Sendo o parlamento um órgão plural, em que idealmente se encontram representadas as várias tendências políticas existentes na sociedade, as leis por ele aprovadas resultam de um debate entre os vários partidos representantes dessas mesmas tendências. Acresce que as leis elementares, isto é, aquelas que contendem com princípios essenciais, necessitam, para serem aprovadas, de maiorias qualificadas, o que, por um lado, obriga a um largo consenso para a sua aprovação e, por outro, dificulta a tarefa a quem as queira revogar.
Se o Migas tivesse razão, isto é se a tendência para o aumento dos poderes do Estado fosse irreversível, a Constituição de hoje, por exemplo, seria essencialmente a mesma de 1976, porque o Parlamento não teria abdicado dos poderes do Estado (que eram significativamente maiores em 76). Ora não foi isso aconteceu, porque a dura realidade económica do país obrigou a reformas e porque do debate parlamentar também surgiu um consenso em torno da necessidade de diminuir os poderes do Estado. Infelizmente, tal diminuição fica muito aquém do que seria desejável, mas para o caso não interessa.

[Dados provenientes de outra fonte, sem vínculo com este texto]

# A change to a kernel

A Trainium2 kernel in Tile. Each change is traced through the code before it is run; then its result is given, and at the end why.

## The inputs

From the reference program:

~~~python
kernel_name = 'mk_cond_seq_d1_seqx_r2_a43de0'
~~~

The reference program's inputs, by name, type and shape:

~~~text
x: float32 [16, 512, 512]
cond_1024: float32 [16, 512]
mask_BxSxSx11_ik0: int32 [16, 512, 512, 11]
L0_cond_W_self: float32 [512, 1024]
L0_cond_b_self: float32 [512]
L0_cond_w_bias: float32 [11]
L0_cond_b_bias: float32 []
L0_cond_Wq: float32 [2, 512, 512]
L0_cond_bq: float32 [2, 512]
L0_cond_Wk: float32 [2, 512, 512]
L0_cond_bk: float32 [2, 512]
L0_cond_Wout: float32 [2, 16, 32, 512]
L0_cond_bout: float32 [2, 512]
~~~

Ainda em resposta ao argumento do Migas, podemos ir mais longe e perguntar o que é que aconteceria se em vez de uma democracia tivéssemos um ditadura liberal (passe o possível paradoxo), isto é, um regime em que um ditador ou monarca absoluto se comprometesse a respeitar a vida, liberdade e propriedade dos membros da sociedade. A resposta parece-me óbvia: tal ditadura ofereceria ainda assim uma menor garantia contra abusos de poder, em razão da velha máxima segundo a qualquer poder corrompe e o poder absoluto corrompe absolutamente. Quanto à questão do controlo do governo, estamos, pois, apesar de tudo, melhor em democracia.

3 comentários:

Migas disse...

Correcto. O problema é que as leis anti-terroristas são as primeiras a tentar subverter essa separação de poderes, ao permitir detenções sem acusação e sem mandato judicial, ao atribuir poderes arbitrários ao executivo em matéria de investigação e "surveillance", ao criar mecanismos de limitação das liberdades que não passam por sentenças judiciais, etc.

Migas disse...

O que é que se pode dizer quando o "Home Secretary" britânico usa frases como (negritos meus) "The rights of the individual must and will be balanced against the collective rights of security and protection of life and limb"?

Anónimo disse...

Caro Migas,

Mas não eu não exprimi qualquer adesão ao Patriot Act ou ao Terrorist Act, pelo contrário, critiquei, ainda que de passagem, os dois.
Eu só quero discutir a questão da criminalização do incitamento ao terrorismo e os limites da liberdade de expressão. E é nesse contexto que acho que o argumento da "encosta deslizante", isto é, o argumento de que "se admitimos a medida X isto acaba no totalitarismo" é não só falacioso, como também refutado pela história.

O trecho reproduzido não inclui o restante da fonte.